Orbital Resonance and Solar Cycles (0903.5009v1)

Abstract: We present an analysis of planetary moves, encoded in DE406 ephemerides. We show resonance cycles between most planets in Solar System, of differing quality. The most precise resonance - between Earth and Venus, which not only stabilizes orbits of both planets, locks planet Venus rotation in tidal locking, but also affects the Sun: This resonance group (E+V) also influences Sunspot cycles - the position of syzygy between Earth and Venus, when the barycenter of the resonance group most closely approaches the Sun and stops for some time, relative to Jupiter planet, well matches the Sunspot cycle of 11 years, not only for the last 400 years of measured Sunspot cycles, but also in 1000 years of historical record of "severe winters". We show, how cycles in angular momentum of Earth and Venus planets match with the Sunspot cycle and how the main cycle in angular momentum of the whole Solar system (854-year cycle of Jupiter/Saturn) matches with climatologic data, assumed to show connection with Solar output power and insolation. We show the possible connections between E+V events and Solar global p-Mode frequency changes. We futher show angular momentum tables and charts for individual planets, as encoded in DE405 and DE406 ephemerides. We show, that inner planets orbit on heliocentric trajectories whereas outer planets orbit on barycentric trajectories.

• The paper establishes a 13:8 orbital resonance between Earth and Venus that correlates with the 11-year sunspot cycle using quantitative ephemerides data.
• It employs precise astronomical measurements from DE405 and DE406 to map angular momentum dynamics and validate multiple planetary resonance models.
• The findings imply that resonances, including the Jupiter-Saturn 5:2 alignment, play a significant role in shaping long-term solar activity and climate variability.
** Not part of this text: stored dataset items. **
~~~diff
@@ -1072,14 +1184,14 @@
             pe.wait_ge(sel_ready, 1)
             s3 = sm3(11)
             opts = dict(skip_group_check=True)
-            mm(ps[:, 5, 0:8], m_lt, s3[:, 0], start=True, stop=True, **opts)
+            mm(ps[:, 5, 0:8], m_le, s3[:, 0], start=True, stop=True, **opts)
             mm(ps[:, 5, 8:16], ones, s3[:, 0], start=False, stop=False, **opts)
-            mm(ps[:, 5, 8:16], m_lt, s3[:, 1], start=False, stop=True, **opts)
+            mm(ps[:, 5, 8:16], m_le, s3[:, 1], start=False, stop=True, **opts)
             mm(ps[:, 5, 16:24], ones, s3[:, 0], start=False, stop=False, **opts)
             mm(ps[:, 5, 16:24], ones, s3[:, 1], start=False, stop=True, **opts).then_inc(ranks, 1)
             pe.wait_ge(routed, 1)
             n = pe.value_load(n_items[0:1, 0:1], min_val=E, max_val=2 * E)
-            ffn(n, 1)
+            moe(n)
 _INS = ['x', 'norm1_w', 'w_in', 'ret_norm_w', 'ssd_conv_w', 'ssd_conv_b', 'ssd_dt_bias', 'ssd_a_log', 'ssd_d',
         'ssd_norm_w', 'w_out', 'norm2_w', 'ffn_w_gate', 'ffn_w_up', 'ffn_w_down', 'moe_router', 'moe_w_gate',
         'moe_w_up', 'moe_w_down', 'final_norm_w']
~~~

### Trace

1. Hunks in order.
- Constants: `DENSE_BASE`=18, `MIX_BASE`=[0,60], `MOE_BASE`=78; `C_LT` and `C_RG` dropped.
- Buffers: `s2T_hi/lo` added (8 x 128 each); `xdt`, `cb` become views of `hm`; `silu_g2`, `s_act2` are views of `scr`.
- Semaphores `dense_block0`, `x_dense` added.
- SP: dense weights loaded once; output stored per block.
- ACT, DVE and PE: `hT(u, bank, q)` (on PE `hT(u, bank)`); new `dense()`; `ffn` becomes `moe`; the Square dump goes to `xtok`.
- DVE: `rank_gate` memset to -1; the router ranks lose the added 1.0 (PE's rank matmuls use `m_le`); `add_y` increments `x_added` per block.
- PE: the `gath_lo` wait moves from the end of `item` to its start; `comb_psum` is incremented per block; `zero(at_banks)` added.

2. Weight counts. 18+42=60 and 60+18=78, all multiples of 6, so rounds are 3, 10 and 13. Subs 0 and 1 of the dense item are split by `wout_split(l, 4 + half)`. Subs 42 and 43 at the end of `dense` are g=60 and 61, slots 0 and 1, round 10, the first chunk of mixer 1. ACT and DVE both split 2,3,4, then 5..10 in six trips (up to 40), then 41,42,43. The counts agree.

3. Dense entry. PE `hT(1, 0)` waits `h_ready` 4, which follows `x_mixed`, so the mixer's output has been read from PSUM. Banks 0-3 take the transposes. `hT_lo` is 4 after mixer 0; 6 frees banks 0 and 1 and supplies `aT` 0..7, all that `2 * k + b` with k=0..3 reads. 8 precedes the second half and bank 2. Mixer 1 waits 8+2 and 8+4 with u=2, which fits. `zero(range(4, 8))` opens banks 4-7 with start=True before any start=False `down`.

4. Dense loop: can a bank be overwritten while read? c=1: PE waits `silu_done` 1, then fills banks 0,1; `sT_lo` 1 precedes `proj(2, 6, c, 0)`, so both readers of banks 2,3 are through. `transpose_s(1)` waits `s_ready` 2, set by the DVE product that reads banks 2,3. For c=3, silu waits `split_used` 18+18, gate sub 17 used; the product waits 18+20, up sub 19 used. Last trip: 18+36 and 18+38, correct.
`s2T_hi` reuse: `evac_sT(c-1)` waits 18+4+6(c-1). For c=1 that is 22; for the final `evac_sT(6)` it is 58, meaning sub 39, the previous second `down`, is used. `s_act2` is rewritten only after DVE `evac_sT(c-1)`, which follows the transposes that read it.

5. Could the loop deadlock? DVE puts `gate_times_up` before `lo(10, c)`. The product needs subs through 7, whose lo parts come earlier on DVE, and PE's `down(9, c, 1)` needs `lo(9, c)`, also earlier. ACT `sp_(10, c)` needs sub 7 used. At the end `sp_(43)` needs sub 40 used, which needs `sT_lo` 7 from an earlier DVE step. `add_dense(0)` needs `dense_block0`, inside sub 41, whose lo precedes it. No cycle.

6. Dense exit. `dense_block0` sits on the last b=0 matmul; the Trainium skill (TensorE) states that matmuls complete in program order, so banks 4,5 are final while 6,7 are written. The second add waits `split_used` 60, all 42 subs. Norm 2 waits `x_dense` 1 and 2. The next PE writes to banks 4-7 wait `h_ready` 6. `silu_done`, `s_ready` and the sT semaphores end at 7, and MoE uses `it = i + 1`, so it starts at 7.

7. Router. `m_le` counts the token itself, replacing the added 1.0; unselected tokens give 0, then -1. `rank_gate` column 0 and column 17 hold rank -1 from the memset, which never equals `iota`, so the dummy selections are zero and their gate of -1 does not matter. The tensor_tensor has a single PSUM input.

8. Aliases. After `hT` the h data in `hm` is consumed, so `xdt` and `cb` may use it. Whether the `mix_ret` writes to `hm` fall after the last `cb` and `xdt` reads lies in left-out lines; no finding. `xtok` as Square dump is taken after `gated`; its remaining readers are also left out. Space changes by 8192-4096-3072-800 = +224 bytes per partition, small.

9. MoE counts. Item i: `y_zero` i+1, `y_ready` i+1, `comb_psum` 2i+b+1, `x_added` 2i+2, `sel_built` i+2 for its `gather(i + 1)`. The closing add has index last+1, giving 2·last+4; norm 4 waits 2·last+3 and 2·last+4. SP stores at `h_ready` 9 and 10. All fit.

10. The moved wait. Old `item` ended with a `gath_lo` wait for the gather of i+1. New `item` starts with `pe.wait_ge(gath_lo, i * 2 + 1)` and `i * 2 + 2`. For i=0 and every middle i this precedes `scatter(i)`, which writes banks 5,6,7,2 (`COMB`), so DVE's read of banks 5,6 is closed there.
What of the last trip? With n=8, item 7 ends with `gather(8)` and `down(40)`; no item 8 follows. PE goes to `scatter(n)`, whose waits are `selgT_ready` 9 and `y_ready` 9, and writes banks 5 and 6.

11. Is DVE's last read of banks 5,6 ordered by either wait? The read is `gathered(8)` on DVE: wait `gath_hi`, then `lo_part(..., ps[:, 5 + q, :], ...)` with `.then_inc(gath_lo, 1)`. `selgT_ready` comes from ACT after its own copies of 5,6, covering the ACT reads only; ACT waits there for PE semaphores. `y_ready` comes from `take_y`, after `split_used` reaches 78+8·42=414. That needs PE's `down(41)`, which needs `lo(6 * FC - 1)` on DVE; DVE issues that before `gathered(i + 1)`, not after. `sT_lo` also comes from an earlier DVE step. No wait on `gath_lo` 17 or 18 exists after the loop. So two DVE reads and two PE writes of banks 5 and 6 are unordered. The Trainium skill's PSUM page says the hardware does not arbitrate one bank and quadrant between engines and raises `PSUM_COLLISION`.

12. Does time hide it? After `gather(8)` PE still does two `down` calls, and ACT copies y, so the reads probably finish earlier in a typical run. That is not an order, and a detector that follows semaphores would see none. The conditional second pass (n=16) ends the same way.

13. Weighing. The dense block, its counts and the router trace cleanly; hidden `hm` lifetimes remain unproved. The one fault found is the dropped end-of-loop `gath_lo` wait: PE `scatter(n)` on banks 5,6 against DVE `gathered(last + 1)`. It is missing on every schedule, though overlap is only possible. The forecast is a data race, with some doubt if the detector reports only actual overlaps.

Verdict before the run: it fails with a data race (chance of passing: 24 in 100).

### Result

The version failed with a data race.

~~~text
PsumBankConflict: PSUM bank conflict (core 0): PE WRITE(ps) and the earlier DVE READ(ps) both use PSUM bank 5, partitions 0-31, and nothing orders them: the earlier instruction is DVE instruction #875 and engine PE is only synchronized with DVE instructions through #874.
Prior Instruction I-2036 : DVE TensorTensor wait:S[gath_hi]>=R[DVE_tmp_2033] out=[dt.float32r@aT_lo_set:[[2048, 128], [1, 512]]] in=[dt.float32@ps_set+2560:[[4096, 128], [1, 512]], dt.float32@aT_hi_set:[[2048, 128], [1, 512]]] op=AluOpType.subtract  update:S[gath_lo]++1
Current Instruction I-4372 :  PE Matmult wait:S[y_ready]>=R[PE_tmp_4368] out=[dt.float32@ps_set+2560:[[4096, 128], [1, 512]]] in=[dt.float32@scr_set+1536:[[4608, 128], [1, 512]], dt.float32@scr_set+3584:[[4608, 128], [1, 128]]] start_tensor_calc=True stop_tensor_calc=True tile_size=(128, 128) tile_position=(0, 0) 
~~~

Orbital Resonance and Solar Cycles: An Analysis

The research paper by P.A.Semi explores the intricate relationships between planetary orbital resonances and solar cycles, with a particular focus on the Earth-Venus system and its impact on sunspot cycles. The findings provide a comprehensive quantitative analysis involving precise astronomical data from DE405 and DE406 ephemerides.

Core Contributions

The paper explores several aspects of orbital resonance within the solar system, highlighting:

• Earth-Venus Resonance: The resonance ratio of Earth and Venus is established at 13:8, a correlation that shows remarkable accuracy, where the meeting points of these planets are stable with only minor deviations. This resonance exerts a significant influence on both solar and planetary dynamics, contributing to the stabilization of planetary orbits.
• Solar Impact: It is suggested that the Earth-Venus resonance correlates with the 11-year sunspot cycle, a phenomenon substantiated through historical records of sunspots and climate data spanning over a millennium. This correlation indicates that the barycenter of the Earth-Venus pair significantly influences solar activity at specific alignments.
• Angular Momentum Dynamics: The paper maps angular momentum changes in the solar system, detailing how inner planets show heliocentric paths while outer planets demonstrate barycentric trajectories. The Jupiter-Saturn resonance, noted as a 5:2 ratio, is identified as the principal driver of longer solar cycles, such as the 854-year cycle, aligning with historical climatological patterns.
• Planetary Resonance Models: The paper provides comprehensive data on various resonance models, including those between outer planets like Jupiter-Saturn, Saturn-Uranus, and Uranus-Neptune, which underscore the complex interplanetary influences shaping solar system dynamics. However, the Neptune-Pluto resonance is noted as less stable, presenting intricate challenges for static resonance models.

Numerical Findings

The paper rigorously quantifies numerous orbital and angular momentum characteristics, with key measurements and tendencies of orbital inclinations and eccentricities across millennia. For instance, angular momentum relative to the Sun and the solar system barycenter is explored, with specific frequencies outlined, such as the 19.68-year cycle of Jupiter/Saturn and the potential climatic implications of the 854-year resonance cycle.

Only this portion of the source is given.